• [ASSIGNED TASK]: Sort through the data and copy the lines holding the word "forms".

• [MATERIAL SUPPLIED]:
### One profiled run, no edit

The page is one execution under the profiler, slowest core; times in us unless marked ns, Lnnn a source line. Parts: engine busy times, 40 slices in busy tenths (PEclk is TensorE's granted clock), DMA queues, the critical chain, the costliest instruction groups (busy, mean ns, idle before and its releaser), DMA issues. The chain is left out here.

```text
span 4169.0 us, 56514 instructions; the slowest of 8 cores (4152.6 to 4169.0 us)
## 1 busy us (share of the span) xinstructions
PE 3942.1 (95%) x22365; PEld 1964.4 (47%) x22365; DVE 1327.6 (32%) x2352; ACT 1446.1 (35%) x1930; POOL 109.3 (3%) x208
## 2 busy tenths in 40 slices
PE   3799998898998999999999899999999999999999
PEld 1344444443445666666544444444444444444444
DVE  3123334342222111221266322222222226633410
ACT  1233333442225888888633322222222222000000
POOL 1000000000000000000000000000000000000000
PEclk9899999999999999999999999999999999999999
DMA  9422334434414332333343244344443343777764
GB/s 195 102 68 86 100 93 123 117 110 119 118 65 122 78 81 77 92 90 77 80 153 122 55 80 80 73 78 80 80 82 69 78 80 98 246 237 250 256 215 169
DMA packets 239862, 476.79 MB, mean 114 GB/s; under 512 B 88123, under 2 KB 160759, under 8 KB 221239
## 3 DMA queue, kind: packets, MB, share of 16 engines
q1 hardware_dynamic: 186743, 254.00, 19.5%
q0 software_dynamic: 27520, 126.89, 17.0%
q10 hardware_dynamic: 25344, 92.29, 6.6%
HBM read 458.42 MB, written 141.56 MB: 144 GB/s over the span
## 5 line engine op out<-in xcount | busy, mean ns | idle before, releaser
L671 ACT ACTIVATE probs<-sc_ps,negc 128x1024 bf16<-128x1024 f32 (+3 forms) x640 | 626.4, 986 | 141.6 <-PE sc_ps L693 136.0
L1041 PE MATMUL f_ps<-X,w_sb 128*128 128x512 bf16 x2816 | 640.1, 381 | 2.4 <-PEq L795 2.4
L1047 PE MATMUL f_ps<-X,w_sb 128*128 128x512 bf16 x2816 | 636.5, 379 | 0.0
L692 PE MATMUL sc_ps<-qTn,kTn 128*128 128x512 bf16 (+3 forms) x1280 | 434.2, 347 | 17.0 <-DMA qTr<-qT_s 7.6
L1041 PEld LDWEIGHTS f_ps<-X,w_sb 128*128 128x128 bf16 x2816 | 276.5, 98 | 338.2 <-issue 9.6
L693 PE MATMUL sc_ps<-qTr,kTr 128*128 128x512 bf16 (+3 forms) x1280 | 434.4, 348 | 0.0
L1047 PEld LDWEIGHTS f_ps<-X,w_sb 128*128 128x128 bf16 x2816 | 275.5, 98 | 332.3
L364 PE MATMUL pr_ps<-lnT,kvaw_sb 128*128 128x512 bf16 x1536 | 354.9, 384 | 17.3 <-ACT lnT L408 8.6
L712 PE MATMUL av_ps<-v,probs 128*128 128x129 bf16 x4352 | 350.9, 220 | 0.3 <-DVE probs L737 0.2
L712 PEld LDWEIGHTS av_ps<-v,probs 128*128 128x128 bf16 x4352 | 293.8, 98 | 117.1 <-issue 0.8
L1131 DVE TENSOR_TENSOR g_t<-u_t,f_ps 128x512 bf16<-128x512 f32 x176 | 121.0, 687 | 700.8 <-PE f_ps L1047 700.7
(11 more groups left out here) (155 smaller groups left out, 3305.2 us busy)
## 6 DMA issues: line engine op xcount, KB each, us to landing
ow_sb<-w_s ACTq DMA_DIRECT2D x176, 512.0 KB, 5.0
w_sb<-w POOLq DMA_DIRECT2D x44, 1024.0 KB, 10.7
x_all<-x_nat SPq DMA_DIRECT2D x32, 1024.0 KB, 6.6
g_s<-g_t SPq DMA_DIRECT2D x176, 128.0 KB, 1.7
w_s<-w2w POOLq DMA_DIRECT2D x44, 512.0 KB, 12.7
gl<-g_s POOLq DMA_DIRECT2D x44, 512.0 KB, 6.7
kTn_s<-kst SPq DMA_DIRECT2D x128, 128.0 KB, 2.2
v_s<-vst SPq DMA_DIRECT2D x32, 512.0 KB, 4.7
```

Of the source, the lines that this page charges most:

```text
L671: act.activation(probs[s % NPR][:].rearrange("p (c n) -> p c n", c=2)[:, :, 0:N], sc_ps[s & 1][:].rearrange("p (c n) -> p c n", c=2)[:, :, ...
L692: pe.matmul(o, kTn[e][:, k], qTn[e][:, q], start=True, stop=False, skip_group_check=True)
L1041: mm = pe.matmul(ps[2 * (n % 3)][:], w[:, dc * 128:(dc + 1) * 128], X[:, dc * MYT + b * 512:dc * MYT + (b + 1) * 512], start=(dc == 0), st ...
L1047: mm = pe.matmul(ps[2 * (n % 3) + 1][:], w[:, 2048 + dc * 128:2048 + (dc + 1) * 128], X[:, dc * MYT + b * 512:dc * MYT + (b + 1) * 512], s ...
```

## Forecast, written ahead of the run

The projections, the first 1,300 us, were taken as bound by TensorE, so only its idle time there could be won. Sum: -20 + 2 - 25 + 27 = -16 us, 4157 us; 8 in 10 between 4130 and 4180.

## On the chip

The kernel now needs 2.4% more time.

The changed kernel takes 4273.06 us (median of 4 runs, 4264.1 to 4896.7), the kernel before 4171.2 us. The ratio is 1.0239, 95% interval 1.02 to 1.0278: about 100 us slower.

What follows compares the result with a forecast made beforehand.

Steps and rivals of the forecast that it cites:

• [RESULT BELOW]:
L671 ACT ACTIVATE probs<-sc_ps,negc 128x1024 bf16<-128x1024 f32 (+3 forms) x640 | 626.4, 986 | 141.6 <-PE sc_ps L693 136.0
L692 PE MATMUL sc_ps<-qTn,kTn 128*128 128x512 bf16 (+3 forms) x1280 | 434.2, 347 | 17.0 <-DMA qTr<-qT_s 7.6
L693 PE MATMUL sc_ps<-qTr,kTr 128*128 128x512 bf16 (+3 forms) x1280 | 434.4, 348 | 0.0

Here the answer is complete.